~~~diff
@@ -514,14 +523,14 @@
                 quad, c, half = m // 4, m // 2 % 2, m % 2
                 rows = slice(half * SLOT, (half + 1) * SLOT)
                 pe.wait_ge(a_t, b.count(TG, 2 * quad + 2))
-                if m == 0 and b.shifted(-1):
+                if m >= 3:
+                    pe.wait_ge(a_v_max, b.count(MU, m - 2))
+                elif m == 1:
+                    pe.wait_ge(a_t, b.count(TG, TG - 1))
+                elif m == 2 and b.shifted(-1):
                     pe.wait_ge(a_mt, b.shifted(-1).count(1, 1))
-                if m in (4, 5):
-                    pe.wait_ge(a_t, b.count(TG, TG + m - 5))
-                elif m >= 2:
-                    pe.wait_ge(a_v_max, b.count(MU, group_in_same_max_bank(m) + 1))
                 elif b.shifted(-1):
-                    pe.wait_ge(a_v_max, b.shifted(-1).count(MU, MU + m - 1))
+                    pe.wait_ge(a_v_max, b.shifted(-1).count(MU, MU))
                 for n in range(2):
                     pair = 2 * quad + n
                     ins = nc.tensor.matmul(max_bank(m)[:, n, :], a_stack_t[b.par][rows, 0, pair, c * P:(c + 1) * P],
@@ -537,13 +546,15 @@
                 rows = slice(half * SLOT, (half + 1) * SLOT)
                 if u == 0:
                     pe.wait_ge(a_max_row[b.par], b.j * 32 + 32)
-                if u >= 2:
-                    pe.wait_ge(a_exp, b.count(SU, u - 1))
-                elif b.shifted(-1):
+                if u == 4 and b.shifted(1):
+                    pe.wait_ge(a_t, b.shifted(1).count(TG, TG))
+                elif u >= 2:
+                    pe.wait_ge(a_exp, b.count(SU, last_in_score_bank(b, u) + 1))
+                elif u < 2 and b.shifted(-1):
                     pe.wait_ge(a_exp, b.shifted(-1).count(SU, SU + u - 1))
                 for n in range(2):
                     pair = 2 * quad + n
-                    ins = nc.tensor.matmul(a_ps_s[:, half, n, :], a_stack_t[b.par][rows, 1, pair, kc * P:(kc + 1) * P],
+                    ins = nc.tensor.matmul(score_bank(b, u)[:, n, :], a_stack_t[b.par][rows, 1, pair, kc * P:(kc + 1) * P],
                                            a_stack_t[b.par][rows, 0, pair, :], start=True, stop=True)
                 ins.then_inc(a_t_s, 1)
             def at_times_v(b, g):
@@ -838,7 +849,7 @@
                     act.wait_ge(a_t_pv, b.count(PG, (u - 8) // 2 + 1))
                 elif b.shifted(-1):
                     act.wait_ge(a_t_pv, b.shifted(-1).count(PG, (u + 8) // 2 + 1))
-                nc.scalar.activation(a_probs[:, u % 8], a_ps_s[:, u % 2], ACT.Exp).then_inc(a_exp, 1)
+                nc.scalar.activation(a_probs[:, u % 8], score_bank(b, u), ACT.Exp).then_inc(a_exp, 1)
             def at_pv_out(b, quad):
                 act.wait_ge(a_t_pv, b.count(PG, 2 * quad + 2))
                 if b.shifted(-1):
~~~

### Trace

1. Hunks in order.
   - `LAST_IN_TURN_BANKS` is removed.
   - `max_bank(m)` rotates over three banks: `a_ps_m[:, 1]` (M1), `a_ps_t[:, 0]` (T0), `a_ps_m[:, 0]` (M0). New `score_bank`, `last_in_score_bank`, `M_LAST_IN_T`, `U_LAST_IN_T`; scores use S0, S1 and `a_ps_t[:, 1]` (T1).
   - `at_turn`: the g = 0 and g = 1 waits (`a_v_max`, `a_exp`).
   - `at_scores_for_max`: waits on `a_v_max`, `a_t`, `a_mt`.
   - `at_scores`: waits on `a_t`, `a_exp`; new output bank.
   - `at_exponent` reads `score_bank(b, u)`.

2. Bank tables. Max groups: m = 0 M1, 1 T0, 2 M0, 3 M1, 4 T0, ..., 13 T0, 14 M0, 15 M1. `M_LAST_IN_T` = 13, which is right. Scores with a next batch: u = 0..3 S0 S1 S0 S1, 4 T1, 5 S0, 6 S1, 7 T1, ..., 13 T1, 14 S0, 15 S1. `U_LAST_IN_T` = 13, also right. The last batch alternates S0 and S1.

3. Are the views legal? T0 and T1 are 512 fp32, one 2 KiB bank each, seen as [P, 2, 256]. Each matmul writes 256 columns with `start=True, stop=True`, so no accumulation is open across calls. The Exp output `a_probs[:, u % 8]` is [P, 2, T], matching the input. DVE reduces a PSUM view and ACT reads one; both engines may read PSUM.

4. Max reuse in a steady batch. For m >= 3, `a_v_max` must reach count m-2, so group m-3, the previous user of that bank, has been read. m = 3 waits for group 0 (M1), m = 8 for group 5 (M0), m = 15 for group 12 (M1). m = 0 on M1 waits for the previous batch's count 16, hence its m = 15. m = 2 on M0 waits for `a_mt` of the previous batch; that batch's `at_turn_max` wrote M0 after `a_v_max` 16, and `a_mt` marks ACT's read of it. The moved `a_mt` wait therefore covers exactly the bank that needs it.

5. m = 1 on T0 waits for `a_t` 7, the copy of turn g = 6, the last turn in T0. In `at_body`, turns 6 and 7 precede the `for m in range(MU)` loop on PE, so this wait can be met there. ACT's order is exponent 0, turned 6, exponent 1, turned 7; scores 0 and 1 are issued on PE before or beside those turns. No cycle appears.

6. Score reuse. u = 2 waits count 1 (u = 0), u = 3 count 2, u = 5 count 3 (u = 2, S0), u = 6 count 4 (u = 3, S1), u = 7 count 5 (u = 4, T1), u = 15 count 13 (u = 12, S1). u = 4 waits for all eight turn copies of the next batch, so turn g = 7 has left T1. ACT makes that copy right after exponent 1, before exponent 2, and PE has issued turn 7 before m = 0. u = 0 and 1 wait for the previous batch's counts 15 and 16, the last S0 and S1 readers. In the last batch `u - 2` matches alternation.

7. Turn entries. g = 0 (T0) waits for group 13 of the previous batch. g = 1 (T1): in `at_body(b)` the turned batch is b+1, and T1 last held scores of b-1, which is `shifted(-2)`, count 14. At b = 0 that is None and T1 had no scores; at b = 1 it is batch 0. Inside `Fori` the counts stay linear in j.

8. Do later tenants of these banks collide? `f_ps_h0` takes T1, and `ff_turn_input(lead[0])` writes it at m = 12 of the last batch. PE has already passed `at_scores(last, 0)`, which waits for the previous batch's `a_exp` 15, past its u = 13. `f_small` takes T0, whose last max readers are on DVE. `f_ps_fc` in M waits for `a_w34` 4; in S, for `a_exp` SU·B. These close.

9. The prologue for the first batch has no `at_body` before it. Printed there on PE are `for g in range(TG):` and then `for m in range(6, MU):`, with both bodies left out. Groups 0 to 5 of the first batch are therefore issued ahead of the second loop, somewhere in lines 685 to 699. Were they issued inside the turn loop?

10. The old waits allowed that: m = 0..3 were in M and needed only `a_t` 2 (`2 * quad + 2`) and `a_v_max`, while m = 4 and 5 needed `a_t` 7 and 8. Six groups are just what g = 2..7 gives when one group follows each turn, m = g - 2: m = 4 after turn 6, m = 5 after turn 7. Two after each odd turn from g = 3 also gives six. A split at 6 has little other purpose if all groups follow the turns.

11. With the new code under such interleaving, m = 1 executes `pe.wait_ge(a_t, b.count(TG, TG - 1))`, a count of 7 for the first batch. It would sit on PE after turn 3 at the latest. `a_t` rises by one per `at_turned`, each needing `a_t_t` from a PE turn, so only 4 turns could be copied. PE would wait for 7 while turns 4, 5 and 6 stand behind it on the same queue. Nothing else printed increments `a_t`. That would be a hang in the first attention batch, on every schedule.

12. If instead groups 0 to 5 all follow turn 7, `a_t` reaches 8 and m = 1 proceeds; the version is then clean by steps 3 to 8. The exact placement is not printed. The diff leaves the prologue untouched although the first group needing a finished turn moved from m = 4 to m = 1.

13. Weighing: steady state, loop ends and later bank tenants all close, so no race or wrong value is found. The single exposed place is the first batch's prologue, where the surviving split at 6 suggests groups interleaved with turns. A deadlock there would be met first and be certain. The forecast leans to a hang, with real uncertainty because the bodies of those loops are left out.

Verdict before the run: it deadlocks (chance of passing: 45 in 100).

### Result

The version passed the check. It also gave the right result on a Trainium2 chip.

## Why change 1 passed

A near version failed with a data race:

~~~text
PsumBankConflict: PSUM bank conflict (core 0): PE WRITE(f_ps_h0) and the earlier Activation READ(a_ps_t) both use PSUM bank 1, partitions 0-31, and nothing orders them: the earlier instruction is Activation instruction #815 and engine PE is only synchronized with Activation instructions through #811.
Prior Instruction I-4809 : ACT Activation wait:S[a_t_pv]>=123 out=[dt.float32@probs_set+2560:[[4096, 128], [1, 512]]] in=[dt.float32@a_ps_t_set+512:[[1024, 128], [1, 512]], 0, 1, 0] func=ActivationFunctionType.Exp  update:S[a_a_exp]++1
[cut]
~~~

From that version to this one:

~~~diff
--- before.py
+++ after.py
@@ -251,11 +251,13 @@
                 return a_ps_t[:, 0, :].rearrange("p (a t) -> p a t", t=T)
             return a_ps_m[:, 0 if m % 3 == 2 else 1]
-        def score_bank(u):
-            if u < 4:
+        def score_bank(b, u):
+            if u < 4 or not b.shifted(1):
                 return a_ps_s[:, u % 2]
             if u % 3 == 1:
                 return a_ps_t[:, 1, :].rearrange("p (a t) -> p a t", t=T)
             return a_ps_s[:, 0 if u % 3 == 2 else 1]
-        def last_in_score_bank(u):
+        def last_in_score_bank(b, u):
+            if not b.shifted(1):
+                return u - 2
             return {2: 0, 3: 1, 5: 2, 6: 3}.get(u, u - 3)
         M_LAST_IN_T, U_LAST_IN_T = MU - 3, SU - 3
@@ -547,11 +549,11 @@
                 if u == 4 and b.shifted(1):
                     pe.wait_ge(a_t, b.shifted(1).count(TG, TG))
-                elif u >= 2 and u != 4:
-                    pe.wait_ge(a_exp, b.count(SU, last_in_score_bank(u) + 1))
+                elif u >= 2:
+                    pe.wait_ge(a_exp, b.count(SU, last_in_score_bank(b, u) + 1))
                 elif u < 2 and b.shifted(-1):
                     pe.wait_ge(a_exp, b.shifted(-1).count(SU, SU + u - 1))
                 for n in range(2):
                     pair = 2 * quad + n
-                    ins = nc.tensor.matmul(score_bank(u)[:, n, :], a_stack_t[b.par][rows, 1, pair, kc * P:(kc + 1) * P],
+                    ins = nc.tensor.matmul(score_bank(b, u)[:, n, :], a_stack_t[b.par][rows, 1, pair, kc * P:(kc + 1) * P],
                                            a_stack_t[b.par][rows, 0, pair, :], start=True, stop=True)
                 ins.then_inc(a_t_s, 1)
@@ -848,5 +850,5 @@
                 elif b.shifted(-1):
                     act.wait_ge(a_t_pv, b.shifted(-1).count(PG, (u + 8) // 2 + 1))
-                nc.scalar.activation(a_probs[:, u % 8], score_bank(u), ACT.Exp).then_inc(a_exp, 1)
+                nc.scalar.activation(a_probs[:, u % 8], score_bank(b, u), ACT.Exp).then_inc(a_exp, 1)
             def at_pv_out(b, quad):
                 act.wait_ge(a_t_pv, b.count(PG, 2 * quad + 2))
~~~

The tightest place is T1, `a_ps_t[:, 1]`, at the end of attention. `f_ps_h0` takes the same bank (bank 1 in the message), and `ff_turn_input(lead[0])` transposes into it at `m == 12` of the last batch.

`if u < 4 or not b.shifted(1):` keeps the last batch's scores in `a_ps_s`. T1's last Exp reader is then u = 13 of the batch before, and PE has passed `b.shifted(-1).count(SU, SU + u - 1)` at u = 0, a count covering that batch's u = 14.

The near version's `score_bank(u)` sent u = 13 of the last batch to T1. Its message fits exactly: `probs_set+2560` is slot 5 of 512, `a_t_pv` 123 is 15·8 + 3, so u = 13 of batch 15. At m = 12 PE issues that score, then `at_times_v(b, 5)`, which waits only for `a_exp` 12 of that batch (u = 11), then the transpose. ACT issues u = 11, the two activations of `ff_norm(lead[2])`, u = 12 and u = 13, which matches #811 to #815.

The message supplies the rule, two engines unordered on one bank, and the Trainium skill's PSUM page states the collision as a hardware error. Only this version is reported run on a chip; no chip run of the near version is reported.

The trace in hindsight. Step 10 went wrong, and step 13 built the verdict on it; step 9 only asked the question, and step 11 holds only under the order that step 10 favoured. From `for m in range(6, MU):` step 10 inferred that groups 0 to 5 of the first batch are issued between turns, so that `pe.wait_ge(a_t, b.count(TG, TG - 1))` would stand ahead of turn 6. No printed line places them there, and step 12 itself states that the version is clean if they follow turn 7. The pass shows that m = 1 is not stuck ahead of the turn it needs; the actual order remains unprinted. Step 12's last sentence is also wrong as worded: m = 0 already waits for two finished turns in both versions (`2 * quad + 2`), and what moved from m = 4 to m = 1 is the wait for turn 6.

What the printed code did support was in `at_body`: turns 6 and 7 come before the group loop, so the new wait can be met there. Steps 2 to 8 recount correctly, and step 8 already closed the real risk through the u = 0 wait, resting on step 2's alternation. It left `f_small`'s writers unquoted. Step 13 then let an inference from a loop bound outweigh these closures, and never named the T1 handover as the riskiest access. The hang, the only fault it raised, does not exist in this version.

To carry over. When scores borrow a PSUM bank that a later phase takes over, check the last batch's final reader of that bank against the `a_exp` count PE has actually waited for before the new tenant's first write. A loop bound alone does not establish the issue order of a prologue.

--- --- ---

THE PROBLEM: Which lines of the records above contain the word "those"? Report each one in full.

THE ANSWER:
5. m = 1 on T0 waits for `a_t` 7, the copy of turn g = 6, the last turn in T0. In `at_body`, turns 6 and 7 precede the `for m in range(MU)` loop on PE, so this wait can be met there. ACT's order is exponent 0, turned 6, exponent 1, turned 7; scores 0 and 1 are issued on PE before or beside those turns. No cycle appears.
13. Weighing: steady state, loop ends and later bank tenants all close, so no race or wrong value is found. The single exposed place is the first batch's prologue, where the surviving split at 6 suggests groups interleaved with turns. A deadlock there would be met first and be certain. The forecast leans to a hang, with real uncertainty because the bodies of those loops are left out.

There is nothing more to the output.